La rendición de la literatura
Lo primero que puede decirse acerca de la novela Rendición de Ray Loriga, Premio Alfaguara 2017 —obtenido por mayoría de votos—: es casi tan mala como El Sistema de Ricardo Menéndez Salmón, otra distopía galardonada, ésta con el Premio Biblioteca Breve 2016. Loriga, sin duda, ha escrito cosas importantes como Héroes (1993) o, en los últimos años, Za Za, emperador de Ibiza (2014), pero Rendición, como El Sistema, se afilia a ese resurgimiento de propuestas distópicas en castellano que en calidad quedan muy lejos de los grandes maestros del siglo XX: Zamiatin, Orwell, Bradbury, Huxley, Dick. Y, desde luego, a kilómetros de textos recientes escritos en inglés (e incluso de otros en español, poco conocidos). Resulta difícil entender por qué el jurado, integrado por autores inscritos en lo que podría denominarse el canon Babelia, apostó por el nombre de un autor y no por una obra literaria. Da la impresión de que lo que se pretende, en términos mercadológicos, es emular propuestas del universo ficcional angloamericano (The Hunger Games de Suzzane Collins, Maze Runner de James Dashner) que no solo han tenido una recepción exitosa sino que han sido adaptadas a la pantalla cinematográfica. Valiéndose, además, de la complicidad de una masa de potenciales compradores, es de suponer que vírgenes de cultura histórica y literaria. En cualquier caso, es un hecho que dos distopías mediocres han sido reconocidas en años consecutivos con premios de lo más codiciados dentro de la narrativa en nuestro idioma.
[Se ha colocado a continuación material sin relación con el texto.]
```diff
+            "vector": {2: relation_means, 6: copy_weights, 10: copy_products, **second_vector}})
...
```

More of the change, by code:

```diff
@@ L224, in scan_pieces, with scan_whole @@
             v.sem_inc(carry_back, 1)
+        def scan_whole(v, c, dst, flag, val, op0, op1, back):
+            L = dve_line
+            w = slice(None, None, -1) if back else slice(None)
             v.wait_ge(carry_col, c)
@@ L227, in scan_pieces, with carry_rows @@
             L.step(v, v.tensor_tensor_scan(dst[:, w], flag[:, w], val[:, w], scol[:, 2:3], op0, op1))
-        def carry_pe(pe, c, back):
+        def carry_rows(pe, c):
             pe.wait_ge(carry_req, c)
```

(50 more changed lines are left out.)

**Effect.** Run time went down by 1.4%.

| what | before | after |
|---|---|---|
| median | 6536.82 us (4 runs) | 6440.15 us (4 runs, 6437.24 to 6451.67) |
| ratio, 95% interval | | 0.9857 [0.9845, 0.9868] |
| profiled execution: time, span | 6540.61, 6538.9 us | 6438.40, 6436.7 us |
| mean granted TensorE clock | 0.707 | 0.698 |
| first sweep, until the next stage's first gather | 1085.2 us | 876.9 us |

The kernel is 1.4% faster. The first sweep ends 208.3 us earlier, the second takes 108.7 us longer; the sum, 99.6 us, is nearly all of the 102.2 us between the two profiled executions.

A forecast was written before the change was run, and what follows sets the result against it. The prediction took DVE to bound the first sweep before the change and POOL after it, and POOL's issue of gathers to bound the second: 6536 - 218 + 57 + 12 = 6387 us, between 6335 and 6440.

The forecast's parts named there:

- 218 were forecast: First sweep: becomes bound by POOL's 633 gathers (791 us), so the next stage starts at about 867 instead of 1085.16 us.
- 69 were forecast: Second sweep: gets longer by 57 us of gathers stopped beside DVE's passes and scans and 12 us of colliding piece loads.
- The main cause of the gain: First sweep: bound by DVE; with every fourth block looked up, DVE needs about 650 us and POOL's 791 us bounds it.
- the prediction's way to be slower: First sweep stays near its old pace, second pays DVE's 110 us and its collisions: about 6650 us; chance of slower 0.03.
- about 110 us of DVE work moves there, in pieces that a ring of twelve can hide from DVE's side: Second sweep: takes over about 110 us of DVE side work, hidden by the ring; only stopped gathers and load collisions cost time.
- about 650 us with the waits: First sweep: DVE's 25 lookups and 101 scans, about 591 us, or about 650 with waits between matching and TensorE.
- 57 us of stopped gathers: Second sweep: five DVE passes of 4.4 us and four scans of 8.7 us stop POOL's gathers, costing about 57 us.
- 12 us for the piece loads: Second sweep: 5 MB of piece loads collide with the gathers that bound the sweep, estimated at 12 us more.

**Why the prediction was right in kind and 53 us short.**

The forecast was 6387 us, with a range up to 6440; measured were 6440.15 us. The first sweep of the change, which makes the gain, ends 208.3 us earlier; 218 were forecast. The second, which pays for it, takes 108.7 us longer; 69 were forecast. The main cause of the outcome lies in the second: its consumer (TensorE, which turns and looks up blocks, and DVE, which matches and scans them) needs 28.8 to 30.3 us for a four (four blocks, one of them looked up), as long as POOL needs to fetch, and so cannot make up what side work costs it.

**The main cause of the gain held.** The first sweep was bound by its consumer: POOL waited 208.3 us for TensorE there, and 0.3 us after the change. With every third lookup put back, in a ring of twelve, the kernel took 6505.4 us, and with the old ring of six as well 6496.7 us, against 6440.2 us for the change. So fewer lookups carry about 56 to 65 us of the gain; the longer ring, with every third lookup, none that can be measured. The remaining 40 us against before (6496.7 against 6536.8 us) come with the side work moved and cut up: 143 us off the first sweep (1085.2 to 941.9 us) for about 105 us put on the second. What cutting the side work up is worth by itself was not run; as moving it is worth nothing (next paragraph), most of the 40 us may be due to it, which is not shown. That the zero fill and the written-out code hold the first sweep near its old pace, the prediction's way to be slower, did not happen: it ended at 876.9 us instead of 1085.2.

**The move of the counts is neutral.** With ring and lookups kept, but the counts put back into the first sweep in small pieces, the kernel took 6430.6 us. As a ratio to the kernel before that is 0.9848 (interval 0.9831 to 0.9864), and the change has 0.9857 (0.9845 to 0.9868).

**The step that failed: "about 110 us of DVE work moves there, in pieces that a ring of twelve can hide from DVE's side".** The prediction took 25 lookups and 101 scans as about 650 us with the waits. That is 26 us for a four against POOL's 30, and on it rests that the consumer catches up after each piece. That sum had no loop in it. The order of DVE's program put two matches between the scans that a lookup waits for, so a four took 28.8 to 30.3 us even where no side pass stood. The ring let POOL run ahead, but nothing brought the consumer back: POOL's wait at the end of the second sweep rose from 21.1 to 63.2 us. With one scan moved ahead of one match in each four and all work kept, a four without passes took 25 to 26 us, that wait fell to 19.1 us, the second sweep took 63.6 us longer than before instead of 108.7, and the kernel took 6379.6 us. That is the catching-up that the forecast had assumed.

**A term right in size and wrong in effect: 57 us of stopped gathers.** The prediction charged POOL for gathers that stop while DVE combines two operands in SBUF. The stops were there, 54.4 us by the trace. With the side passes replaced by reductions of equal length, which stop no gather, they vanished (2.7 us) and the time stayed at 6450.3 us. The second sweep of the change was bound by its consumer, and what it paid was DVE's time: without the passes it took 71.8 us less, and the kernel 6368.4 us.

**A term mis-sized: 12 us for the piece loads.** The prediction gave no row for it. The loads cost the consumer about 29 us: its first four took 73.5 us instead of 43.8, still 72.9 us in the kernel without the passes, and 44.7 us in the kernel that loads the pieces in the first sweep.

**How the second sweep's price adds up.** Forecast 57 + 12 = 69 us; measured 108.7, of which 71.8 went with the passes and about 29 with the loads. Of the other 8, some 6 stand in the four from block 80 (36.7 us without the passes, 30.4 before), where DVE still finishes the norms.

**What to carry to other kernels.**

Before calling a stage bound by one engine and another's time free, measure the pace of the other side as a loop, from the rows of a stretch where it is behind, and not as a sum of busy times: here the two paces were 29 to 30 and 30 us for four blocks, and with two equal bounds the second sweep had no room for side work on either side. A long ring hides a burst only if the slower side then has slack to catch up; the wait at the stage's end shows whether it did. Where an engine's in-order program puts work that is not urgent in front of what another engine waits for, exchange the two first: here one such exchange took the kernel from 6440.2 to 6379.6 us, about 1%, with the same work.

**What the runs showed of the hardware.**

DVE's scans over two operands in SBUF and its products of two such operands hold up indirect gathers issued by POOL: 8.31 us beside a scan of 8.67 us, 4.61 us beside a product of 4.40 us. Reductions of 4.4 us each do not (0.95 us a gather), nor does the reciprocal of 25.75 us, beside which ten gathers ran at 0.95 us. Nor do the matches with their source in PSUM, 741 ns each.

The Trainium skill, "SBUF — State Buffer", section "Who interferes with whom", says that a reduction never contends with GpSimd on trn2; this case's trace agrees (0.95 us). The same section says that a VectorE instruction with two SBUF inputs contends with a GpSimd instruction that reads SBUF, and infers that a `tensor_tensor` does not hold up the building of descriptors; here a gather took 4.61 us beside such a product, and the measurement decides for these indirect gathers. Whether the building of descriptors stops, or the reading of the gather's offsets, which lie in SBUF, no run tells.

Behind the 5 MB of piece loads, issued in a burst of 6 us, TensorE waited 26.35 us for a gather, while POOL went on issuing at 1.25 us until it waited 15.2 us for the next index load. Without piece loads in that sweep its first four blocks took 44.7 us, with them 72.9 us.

Ni siquiera se puede afirmar que Rendición esté mal escrita. Lo que sorprende es la premisa amnésica de la que parte, su falta de originalidad, como si nunca antes se hubiera planteado algo parecido. Un hombre de origen aldeano, junto con su mujer y un hijo que han adoptado de facto, se ven obligados a incendiar su propia casa y luego a partir a una misteriosa ciudad de cristal donde habrán de establecerse no se sabe si en calidad de refugiados o de prisioneros. Los hijos biológicos de la pareja combaten en esa guerra que, como la de Troya, dura ya diez años. No se tiene noticia de ellos. La familia se limita entonces a obedecer las instrucciones del agente de la zona, representante del misterioso Gran Hermano que ha tomado esa determinación. En el camino, una tierra de nadie donde acecha el peligro, cae una bomba que destruye uno de los tres autobuses en que viajan, aunque este percance no es suficiente para despertar al niño acomodado en el asiento entre sus padres putativos. La verosimilitud de la historia se tambalea en varios momentos. Más adelante el autocar que los traslada se avería y los tres tienen que seguir a pie en compañía de los ricos que controlan el agua en la comarca. Un criado de éstos pisa una mina que lo hace saltar en pedazos, pero al garrafón que contiene el líquido no le pasa nada. Tras una serie de episodios que podrían haber sido extraídos de The Road de Cormac McCarthy, llegan a la ciudad de cristal, en cuya entrada, mientras les revisan los documentos, encuentran a los ricos del agua, que habían traicionado a la familia abandonándola a su suerte, colgados de cabeza, señal de que en el nuevo hogar más vale seguir las reglas. Los desinfectan, les asignan un departamento y los trabajos que habrán de realizar. En lo sucesivo, todo irá bien. Los tópicos de la distopía se despliegan uno tras otro: la perfecta geometría de la urbe acristalada, los servicios eficientes, no existen la pobreza ni la criminalidad, la enfermedad está controlada. Sin embargo, la isla, la esencia metafórica en que se condensa el espacio de cualquier distopía, esconde una verdad terrible: la felicidad colectiva solo es aparente. La seguridad redunda en un sacrificio del libre albedrío. La súper vigilancia y la delación sustituyen los derechos fundamentales. El narrador, como los Mefi de Zamiatin, se dará previsiblemente cuenta de ello, a un precio muy alto.
Como aspectos positivos de una novela que degenera en pastiche cabe señalar que Loriga desarrolla con eficacia el tema de lo que representaría para los humanos, en lo emocional, habitar la ciudad transparente inventada por Zamiatin y explotada por los reality shows. Todos pueden ver al vecino y todos los vecinos pueden observarlo a uno. Y también explora la ambigüedad de los conceptos victoria-derrota, aliado-enemigo. El narrador y su mujer, que acaba engañándolo con otro, nunca saben a ciencia cierta si están del lado de los ganadores o de los perdedores.